TASK GOAL -
Once you find the line containing "L0_attn_qln_g: float32 [16]" in the data below, copy it and each following line exactly, up to and including the line containing "L0_ffn_wo: float32 [256, 256]", and nothing else.

Extracted data entries -
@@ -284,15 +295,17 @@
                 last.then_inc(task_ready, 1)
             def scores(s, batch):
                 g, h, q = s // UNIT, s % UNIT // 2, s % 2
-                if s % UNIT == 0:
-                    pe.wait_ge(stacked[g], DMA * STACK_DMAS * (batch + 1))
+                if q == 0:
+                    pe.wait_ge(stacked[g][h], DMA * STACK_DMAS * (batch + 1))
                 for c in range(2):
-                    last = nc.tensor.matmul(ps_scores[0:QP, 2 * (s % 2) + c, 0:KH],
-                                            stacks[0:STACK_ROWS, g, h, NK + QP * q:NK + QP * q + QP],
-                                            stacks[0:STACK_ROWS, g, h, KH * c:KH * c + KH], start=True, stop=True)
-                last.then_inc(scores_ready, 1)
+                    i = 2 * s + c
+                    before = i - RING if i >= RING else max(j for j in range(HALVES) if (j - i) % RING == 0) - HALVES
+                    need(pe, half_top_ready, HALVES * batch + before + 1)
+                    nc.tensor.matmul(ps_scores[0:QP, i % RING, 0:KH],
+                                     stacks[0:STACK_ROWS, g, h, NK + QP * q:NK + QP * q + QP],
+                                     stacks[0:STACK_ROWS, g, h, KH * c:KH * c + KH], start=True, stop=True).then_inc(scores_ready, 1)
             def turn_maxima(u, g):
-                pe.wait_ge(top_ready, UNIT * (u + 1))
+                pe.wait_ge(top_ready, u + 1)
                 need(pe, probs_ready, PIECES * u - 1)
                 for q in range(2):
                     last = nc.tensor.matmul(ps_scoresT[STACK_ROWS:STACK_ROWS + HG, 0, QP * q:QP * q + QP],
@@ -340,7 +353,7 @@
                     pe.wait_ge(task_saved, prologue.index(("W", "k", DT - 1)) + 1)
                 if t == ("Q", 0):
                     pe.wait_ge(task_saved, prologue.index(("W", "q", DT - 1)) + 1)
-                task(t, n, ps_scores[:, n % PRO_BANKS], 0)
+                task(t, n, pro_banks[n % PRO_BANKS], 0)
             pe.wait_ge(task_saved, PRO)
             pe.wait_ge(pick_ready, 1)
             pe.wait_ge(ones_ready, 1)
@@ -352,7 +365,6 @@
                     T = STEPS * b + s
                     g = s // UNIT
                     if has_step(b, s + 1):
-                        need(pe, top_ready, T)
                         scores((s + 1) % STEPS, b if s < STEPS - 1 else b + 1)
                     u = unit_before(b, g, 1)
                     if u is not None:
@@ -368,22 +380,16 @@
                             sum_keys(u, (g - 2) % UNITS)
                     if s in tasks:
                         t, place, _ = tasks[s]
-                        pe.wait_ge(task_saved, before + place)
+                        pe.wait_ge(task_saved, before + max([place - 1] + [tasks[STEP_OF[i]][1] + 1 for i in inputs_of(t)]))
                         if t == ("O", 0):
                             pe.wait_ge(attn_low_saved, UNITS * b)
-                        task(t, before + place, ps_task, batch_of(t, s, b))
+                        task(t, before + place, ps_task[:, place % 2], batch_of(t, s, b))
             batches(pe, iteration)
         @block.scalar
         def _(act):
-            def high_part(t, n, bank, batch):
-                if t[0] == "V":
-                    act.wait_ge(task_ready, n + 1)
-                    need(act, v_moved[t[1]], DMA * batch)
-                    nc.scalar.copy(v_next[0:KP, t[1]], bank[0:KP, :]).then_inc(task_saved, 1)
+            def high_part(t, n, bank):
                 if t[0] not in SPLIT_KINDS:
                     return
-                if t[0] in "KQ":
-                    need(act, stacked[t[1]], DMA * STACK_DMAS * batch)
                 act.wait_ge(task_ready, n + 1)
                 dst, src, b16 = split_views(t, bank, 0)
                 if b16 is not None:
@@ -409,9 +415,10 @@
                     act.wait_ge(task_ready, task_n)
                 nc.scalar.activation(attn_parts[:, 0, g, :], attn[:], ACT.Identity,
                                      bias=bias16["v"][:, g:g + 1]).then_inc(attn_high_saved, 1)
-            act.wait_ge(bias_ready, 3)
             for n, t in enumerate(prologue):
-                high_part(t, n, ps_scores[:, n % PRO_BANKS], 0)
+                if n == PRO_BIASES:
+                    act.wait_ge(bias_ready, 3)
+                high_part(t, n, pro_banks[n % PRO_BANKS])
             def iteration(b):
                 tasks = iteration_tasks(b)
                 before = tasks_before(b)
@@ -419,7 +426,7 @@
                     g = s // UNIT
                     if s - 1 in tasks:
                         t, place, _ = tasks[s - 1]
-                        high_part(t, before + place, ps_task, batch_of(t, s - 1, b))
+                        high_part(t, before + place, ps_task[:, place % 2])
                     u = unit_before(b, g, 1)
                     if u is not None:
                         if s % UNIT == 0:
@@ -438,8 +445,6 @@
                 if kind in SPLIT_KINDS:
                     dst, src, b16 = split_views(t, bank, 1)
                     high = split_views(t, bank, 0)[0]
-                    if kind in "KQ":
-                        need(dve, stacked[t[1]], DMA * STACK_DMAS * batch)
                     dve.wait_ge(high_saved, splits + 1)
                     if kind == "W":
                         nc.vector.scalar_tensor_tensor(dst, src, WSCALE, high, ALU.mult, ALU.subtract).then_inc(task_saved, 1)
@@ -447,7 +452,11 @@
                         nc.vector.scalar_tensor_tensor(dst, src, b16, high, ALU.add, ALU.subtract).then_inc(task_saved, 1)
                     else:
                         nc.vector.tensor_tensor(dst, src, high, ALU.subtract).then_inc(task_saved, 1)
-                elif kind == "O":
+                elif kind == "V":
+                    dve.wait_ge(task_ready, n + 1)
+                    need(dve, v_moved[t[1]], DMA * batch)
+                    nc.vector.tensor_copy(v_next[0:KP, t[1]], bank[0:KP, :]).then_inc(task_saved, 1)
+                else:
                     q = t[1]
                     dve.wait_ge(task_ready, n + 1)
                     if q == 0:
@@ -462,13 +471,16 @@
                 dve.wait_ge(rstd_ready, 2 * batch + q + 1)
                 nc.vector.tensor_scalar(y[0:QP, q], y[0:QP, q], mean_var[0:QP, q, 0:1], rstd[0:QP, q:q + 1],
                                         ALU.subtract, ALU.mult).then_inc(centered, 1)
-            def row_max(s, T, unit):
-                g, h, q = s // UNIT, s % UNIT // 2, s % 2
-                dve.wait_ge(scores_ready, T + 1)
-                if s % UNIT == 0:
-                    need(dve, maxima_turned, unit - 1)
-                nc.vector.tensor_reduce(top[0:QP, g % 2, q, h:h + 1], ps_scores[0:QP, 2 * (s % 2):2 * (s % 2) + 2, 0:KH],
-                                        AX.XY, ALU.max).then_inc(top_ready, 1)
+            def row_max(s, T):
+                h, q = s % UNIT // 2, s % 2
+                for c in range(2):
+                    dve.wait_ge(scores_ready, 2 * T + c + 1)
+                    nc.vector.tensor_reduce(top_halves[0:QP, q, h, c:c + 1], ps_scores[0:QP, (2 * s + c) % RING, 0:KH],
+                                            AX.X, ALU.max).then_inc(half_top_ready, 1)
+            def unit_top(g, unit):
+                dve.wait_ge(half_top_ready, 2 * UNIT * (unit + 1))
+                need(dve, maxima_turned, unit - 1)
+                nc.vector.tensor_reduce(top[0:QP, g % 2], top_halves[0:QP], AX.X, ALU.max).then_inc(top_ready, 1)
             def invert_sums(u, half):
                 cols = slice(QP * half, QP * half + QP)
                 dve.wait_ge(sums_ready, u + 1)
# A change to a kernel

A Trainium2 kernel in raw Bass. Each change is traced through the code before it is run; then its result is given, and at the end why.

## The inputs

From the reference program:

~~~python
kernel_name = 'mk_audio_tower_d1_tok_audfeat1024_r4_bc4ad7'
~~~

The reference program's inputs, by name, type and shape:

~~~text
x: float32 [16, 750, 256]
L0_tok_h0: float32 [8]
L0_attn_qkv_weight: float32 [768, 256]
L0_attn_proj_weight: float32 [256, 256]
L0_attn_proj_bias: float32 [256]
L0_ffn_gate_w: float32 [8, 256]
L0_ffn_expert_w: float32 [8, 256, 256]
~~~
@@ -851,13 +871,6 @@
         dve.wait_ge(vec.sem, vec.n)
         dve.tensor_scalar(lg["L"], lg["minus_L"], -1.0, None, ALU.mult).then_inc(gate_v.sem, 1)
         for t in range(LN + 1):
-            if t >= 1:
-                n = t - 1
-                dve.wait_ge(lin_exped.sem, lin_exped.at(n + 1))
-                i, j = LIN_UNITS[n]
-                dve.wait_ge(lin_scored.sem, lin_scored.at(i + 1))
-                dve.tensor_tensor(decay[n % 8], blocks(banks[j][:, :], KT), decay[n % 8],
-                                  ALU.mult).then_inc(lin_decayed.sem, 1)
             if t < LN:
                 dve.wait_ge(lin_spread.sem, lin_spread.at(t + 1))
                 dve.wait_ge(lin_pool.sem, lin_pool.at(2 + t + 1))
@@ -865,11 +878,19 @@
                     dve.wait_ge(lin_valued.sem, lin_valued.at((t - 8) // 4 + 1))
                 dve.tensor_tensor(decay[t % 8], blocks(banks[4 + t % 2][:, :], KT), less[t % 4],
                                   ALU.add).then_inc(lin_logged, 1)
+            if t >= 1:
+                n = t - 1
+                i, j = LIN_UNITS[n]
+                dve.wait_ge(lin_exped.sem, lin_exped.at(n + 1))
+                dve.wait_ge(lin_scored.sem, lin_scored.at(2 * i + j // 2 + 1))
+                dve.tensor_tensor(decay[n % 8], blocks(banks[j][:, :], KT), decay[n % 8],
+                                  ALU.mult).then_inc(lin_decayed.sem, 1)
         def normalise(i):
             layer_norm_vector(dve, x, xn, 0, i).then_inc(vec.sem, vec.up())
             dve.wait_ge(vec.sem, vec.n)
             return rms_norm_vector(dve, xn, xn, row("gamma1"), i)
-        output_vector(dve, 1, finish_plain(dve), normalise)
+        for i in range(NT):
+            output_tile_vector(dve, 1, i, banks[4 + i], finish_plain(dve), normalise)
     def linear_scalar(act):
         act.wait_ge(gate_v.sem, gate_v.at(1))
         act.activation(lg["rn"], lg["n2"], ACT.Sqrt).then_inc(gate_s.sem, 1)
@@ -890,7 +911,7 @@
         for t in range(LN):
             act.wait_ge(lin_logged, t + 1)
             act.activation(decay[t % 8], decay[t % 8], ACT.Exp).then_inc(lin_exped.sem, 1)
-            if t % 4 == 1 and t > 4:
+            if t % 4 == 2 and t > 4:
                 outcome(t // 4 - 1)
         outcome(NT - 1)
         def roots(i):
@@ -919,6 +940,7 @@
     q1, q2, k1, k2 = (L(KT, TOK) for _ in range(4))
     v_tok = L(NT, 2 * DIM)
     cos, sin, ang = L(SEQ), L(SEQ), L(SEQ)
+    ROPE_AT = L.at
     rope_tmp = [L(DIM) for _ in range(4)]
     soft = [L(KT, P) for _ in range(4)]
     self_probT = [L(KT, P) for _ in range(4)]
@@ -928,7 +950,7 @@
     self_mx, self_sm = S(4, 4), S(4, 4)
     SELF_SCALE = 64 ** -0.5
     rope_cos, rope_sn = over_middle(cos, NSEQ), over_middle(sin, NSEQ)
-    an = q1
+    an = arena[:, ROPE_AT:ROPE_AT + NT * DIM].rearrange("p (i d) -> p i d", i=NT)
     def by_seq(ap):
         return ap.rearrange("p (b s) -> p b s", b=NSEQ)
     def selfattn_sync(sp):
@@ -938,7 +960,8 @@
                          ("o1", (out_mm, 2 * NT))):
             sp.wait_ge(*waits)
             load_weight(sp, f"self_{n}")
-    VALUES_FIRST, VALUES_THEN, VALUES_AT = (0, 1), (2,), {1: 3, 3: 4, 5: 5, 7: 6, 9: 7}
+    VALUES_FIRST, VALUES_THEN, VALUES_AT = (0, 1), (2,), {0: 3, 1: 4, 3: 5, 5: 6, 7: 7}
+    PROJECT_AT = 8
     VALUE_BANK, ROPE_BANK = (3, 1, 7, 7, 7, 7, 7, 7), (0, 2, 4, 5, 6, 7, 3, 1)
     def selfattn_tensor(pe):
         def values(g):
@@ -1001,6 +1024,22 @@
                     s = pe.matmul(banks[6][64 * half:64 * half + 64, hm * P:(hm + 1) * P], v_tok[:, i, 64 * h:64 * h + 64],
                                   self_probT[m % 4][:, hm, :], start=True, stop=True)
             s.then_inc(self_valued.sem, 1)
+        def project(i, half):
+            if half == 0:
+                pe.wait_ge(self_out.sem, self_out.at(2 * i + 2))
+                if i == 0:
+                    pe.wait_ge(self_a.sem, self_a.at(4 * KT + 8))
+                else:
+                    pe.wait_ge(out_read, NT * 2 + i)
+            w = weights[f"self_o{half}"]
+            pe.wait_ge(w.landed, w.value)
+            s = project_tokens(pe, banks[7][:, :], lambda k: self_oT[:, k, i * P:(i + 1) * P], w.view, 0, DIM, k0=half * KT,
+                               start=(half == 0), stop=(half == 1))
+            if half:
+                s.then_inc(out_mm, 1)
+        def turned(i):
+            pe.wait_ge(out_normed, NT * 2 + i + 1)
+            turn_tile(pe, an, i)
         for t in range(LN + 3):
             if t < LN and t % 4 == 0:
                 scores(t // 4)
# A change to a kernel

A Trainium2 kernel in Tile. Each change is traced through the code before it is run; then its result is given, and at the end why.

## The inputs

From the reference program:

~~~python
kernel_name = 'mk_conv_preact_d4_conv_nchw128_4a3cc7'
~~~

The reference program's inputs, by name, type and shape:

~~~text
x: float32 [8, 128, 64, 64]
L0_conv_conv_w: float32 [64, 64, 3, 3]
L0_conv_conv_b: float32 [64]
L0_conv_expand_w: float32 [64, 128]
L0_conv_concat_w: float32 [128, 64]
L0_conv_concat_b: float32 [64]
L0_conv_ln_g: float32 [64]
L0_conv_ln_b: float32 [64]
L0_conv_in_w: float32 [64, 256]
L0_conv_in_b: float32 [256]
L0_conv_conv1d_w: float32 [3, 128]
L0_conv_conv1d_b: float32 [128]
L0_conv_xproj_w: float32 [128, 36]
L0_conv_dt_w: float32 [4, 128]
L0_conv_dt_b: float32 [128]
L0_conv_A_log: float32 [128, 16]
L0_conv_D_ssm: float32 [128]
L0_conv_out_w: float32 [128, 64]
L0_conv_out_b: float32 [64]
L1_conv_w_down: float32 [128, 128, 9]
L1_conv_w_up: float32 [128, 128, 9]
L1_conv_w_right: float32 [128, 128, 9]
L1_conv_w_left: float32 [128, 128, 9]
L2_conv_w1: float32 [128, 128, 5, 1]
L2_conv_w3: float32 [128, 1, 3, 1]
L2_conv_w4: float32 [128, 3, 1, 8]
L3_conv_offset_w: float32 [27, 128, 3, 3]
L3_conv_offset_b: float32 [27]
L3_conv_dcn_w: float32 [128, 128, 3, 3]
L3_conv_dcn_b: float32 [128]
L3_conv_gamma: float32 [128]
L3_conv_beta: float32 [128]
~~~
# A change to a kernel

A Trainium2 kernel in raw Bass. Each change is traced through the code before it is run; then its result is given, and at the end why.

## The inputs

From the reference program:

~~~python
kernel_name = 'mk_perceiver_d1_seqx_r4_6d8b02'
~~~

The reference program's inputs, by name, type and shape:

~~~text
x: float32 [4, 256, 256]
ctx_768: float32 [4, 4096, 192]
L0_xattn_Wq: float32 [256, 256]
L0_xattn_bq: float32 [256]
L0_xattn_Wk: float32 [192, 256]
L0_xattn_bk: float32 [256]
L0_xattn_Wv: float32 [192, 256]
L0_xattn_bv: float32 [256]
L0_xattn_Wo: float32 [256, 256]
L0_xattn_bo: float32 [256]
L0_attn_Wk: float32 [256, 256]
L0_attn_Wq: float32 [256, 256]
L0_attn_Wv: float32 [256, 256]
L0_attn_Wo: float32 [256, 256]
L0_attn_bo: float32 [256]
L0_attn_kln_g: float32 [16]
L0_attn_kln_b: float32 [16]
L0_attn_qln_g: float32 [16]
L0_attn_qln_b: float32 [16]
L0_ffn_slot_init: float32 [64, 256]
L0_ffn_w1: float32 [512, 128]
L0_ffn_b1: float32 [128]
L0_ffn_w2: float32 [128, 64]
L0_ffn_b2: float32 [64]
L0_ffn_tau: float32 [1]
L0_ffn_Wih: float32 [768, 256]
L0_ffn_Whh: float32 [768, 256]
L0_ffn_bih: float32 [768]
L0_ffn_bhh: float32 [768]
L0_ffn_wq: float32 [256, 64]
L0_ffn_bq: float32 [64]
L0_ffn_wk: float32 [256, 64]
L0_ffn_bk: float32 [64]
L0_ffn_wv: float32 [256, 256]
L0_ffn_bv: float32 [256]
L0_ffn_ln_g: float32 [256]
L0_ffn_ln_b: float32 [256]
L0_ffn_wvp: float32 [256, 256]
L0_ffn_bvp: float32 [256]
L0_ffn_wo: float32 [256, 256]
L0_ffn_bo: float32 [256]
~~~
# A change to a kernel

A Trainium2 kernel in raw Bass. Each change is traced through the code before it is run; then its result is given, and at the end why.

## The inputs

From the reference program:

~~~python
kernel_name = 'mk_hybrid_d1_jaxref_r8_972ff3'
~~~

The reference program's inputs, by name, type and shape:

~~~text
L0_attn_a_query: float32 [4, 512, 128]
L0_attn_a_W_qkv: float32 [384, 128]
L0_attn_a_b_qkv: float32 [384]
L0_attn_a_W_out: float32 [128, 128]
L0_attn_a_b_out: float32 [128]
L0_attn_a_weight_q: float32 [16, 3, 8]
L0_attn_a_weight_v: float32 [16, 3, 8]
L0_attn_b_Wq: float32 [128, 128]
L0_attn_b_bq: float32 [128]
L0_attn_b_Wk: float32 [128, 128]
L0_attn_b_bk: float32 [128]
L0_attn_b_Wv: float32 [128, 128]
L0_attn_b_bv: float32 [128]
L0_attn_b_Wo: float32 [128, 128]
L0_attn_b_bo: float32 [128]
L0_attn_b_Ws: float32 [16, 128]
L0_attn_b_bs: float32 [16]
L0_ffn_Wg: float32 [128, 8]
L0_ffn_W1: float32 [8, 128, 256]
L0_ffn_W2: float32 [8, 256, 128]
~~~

ANSWER BOX -
L0_attn_qln_g: float32 [16]
L0_attn_qln_b: float32 [16]
L0_ffn_slot_init: float32 [64, 256]
L0_ffn_w1: float32 [512, 128]
L0_ffn_b1: float32 [128]
L0_ffn_w2: float32 [128, 64]
L0_ffn_b2: float32 [64]
L0_ffn_tau: float32 [1]
L0_ffn_Wih: float32 [768, 256]
L0_ffn_Whh: float32 [768, 256]
L0_ffn_bih: float32 [768]
L0_ffn_bhh: float32 [768]
L0_ffn_wq: float32 [256, 64]
L0_ffn_bq: float32 [64]
L0_ffn_wk: float32 [256, 64]
L0_ffn_bk: float32 [64]
L0_ffn_wv: float32 [256, 256]
L0_ffn_bv: float32 [256]
L0_ffn_ln_g: float32 [256]
L0_ffn_ln_b: float32 [256]
L0_ffn_wvp: float32 [256, 256]
L0_ffn_bvp: float32 [256]
L0_ffn_wo: float32 [256, 256]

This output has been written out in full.